APLIKASI PERPUSTAKAAN DIGITAL iJAKARTA TERUS MENGALAMI PENINGKATAN
APLIKASI PERPUSTAKAAN DIGITAL iJAKARTA TERUS MENGALAMI PENINGKATAN
Merasa berbagi dan menemukan teman baru dengan minat yang sama dalam buku? Coba ijakarta, aplikasi perpustakaan digital berbasis media sosial yang sedang mempersiapkan diri untuk menjadi aplikasi gaya hidup berbasis konten.

Dengan cerdik menggunakan kecenderungan pengguna media sosial untuk berbagi aktivitas dan minatnya, ijakarta menyediakan platform yang luas. Pengguna dapat mengeposkan buku apa yang mereka baca, mereka dapat menemukan pengguna dengan minat yang sama, dan kemudian dapat membangun interaksi dan komunitas di dalam sistem.

Diluncurkan pada bulan Oktober 2015, aplikasi ini sekarang memiliki lebih dari 106.000 pengguna. Ada 14.389 judul yang tersedia dari 62 penerbit. ijakarta terinspirasi oleh aksaramaya disamping pemerintah kota jakarta. Keterlibatan tokoh masyarakat dalam kampanye keaksaraan telah memberikan kontribusi yang signifikan terhadap peningkatan pengguna baru. Beberapa pemerintah daerah juga menyatakan minatnya untuk membangun perpustakaan digital di daerah masing-masing.

CEO Moco Sulasmo Sudharno mengatakan bahwa masa depan ekonomi negara terletak di perpustakaan. "Saya melihatnya sebagai model pembagian ekonomi, dampak teknologi digital," katanya.

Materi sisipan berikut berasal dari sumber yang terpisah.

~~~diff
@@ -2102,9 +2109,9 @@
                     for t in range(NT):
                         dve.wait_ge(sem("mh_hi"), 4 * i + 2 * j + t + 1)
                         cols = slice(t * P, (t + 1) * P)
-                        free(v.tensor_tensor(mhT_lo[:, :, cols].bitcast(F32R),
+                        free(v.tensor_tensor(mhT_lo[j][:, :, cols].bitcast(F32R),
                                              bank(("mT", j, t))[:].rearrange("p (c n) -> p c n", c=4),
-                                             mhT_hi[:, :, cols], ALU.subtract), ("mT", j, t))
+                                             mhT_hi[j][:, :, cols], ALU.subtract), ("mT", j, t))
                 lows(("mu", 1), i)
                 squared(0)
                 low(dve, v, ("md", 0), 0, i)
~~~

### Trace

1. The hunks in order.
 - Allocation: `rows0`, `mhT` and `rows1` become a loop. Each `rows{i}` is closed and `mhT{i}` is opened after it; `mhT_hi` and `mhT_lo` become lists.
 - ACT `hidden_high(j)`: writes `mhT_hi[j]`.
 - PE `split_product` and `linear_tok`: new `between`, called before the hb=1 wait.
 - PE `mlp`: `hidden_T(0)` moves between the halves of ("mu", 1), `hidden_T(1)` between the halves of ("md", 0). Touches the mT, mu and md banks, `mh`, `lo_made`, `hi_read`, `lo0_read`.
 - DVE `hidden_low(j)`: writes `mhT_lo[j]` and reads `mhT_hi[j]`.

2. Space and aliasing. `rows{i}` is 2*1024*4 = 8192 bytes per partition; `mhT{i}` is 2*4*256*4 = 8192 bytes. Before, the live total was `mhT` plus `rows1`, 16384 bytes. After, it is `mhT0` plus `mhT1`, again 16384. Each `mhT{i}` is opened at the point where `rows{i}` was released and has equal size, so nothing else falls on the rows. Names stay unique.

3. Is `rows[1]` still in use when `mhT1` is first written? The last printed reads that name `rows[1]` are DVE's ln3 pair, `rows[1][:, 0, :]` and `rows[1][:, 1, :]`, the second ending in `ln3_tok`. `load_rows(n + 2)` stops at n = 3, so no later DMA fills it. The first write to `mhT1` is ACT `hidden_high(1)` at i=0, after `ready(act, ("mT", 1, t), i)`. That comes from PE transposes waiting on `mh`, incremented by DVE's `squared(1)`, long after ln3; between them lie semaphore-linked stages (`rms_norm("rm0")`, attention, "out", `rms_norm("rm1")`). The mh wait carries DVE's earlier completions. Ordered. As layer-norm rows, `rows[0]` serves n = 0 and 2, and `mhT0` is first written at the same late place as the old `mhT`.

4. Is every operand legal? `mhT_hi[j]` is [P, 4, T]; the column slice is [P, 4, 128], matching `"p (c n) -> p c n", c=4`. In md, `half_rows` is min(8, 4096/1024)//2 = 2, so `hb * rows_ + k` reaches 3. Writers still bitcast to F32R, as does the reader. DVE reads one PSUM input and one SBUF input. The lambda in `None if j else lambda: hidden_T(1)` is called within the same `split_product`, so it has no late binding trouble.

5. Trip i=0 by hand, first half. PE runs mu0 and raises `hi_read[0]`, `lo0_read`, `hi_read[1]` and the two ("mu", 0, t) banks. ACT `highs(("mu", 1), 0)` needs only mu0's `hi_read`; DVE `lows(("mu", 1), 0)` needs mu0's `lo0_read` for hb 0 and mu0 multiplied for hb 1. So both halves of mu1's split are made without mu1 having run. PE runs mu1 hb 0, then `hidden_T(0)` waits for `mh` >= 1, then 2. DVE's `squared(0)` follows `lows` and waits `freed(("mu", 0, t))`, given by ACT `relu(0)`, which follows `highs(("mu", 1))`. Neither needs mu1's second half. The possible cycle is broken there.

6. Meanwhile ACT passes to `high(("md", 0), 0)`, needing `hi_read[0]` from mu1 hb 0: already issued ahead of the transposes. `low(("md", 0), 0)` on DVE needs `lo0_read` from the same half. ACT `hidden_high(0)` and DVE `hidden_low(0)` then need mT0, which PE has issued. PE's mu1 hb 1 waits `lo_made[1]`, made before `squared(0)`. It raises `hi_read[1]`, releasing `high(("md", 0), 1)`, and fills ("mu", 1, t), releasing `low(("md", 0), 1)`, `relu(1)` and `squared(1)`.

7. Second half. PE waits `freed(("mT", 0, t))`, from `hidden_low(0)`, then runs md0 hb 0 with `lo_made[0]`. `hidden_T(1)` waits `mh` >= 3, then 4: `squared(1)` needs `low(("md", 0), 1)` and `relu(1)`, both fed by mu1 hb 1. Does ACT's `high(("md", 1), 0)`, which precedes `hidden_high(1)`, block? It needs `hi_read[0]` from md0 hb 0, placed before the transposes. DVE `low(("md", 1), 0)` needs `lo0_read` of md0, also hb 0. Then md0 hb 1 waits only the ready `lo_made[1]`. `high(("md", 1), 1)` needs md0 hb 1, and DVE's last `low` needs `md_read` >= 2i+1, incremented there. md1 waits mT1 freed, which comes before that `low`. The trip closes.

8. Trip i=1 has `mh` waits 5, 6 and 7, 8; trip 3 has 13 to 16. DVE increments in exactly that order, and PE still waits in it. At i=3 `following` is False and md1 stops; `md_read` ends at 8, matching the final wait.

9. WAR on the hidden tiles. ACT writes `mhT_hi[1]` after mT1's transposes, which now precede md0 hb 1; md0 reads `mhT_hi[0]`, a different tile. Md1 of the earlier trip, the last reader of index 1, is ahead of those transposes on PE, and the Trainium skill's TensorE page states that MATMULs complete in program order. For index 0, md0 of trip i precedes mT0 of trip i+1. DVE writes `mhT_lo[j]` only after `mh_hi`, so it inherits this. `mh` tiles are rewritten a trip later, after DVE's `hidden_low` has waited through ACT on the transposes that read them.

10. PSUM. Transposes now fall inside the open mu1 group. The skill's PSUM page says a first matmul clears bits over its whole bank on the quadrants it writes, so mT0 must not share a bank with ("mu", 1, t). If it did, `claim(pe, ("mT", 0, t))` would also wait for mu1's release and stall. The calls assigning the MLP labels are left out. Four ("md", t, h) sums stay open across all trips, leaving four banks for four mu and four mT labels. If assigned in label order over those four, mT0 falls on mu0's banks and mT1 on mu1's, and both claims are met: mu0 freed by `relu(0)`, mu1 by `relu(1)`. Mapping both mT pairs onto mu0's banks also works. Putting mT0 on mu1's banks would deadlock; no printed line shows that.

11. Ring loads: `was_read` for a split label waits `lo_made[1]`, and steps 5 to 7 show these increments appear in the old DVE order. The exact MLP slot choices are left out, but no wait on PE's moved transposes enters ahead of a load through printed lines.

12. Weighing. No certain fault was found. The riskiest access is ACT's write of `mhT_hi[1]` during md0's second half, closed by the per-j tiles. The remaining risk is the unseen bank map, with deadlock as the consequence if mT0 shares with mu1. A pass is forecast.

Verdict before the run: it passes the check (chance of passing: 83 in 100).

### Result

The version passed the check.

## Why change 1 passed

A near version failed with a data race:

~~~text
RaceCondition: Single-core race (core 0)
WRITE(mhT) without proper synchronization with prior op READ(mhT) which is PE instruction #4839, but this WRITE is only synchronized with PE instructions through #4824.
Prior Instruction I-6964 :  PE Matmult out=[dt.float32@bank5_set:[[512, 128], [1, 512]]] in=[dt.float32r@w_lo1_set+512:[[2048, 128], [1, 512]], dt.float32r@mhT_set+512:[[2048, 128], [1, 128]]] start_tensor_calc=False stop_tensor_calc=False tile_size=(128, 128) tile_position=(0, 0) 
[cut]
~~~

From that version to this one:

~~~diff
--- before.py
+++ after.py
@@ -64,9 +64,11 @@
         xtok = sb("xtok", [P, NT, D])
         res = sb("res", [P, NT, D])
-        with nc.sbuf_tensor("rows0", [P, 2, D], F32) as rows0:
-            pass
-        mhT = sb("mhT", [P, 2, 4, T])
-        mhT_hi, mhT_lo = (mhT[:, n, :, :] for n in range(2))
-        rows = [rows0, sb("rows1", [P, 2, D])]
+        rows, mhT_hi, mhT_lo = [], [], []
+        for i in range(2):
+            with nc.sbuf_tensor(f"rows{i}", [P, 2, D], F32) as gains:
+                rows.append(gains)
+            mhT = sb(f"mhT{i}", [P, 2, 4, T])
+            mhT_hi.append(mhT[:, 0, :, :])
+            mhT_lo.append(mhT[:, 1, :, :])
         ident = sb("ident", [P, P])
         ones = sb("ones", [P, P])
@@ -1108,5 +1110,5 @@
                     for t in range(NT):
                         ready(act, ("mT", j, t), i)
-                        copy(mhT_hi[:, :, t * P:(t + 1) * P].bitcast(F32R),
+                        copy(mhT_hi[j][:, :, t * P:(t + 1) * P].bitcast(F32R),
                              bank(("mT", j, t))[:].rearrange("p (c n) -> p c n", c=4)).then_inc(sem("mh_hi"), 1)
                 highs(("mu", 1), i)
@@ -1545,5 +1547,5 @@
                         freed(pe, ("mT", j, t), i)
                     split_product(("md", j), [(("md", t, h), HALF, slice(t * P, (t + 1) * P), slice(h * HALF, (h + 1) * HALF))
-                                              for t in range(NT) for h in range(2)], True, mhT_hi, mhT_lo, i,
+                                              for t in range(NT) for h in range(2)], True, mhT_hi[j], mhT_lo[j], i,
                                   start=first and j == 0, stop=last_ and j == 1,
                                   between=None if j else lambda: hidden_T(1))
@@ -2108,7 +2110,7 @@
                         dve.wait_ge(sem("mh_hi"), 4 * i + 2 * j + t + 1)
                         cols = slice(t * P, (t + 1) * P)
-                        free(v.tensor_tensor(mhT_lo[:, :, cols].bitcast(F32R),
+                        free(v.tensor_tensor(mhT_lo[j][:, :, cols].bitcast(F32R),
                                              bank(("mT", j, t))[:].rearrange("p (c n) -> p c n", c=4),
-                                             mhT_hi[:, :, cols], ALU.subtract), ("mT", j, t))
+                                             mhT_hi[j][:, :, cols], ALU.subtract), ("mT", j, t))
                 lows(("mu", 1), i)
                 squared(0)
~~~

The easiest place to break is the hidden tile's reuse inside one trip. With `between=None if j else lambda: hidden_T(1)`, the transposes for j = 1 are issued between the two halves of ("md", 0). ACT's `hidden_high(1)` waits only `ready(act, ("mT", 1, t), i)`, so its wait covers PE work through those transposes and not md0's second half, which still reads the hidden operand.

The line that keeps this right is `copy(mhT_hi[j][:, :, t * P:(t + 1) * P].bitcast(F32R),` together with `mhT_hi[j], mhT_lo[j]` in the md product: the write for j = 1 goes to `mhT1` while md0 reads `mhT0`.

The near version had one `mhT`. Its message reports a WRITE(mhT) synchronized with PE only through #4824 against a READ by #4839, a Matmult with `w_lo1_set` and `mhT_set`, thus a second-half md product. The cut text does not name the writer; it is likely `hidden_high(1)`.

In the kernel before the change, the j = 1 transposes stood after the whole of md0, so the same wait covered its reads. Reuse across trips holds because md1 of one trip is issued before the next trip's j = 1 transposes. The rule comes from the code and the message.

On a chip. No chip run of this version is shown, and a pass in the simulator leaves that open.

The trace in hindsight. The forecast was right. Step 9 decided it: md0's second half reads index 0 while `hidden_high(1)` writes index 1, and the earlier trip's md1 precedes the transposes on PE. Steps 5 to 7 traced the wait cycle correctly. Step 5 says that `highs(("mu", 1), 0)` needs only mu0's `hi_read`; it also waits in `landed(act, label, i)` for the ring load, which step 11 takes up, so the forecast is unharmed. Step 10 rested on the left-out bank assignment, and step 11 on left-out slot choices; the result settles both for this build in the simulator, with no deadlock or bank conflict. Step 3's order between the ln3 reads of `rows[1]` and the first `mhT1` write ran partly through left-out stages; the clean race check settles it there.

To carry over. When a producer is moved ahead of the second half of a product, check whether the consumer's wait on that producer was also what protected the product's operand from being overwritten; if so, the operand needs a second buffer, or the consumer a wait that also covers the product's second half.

Sistem perpustakaan sedikit berbeda dengan yang konvensional, dimana ada batas waktu pinjaman dan jumlah buku yang bisa dipinjam dalam seminggu. Ketika seorang pengguna gagal mengembalikan buku pinjaman tersebut pada waktunya, mereka tidak akan dapat membacanya.

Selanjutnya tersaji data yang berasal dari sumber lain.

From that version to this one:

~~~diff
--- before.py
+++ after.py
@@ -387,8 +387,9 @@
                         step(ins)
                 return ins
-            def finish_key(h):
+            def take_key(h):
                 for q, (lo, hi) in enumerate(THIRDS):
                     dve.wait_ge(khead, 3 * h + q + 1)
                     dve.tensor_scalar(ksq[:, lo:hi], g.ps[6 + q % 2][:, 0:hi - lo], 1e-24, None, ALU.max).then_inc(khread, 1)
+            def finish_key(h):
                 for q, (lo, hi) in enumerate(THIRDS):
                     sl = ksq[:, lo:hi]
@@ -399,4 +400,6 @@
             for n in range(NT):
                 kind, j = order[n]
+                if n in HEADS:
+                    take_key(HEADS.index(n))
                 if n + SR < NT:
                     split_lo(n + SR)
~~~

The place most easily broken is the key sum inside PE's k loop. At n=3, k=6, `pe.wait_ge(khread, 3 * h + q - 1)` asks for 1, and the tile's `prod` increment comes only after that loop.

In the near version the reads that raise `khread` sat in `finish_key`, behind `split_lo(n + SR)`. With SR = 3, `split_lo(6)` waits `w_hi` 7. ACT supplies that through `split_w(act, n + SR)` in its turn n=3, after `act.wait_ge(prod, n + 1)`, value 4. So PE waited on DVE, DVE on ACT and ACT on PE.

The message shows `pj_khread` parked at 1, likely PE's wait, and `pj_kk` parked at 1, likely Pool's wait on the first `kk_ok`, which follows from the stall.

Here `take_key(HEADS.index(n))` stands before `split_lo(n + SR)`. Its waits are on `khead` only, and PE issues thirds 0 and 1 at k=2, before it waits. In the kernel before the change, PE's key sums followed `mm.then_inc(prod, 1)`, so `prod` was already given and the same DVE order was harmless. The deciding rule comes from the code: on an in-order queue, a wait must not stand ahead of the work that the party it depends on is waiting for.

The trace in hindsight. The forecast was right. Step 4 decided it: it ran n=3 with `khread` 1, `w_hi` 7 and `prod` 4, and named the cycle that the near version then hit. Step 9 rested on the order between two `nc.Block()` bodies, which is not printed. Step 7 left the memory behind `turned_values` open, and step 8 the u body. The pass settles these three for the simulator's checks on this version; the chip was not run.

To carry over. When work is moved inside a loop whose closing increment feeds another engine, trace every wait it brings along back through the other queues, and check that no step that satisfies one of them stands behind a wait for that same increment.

Informasi buku tercantum di aplikasi, bersamaan dengan jumlah salinan yang tersedia dan komentar dari pengguna lain. Jika semua salinan judul dipinjam, pengguna akan masuk ke daftar tunggu. Pengguna juga dapat menyumbangkan buku ke perpustakaan digital yang ada, dan mereka bahkan bisa meyakinkan komunitas mereka untuk membangunnya di wilayah mereka.

Sulasmo mengatakan bahwa jumlah daftar tunggu bisa mengindikasikan pertanda baik bagi penerbit. "Respon yang baik terhadap buku digital biasanya berarti mereka juga bisa melakukannya dengan baik dalam format cetak, bahkan menjadi best seller," katanya.

Partisipasi masyarakat didorong melalui epidote, atau perpustakaan digital pribadi untuk perorangan, kelompok, atau organisasi nirlaba. Laman epik dapat disesuaikan dengan kebutuhan pengguna dan dapat menjadi media bagi pengguna dan pembaca dalam berbagi referensi, membuat dialog atau sebagai platform untuk mempublikasikan karya penulis amatir.

Tagged: , , ,

0 komentar:

Posting Komentar

Catatan: Hanya anggota dari blog ini yang dapat mengirim komentar.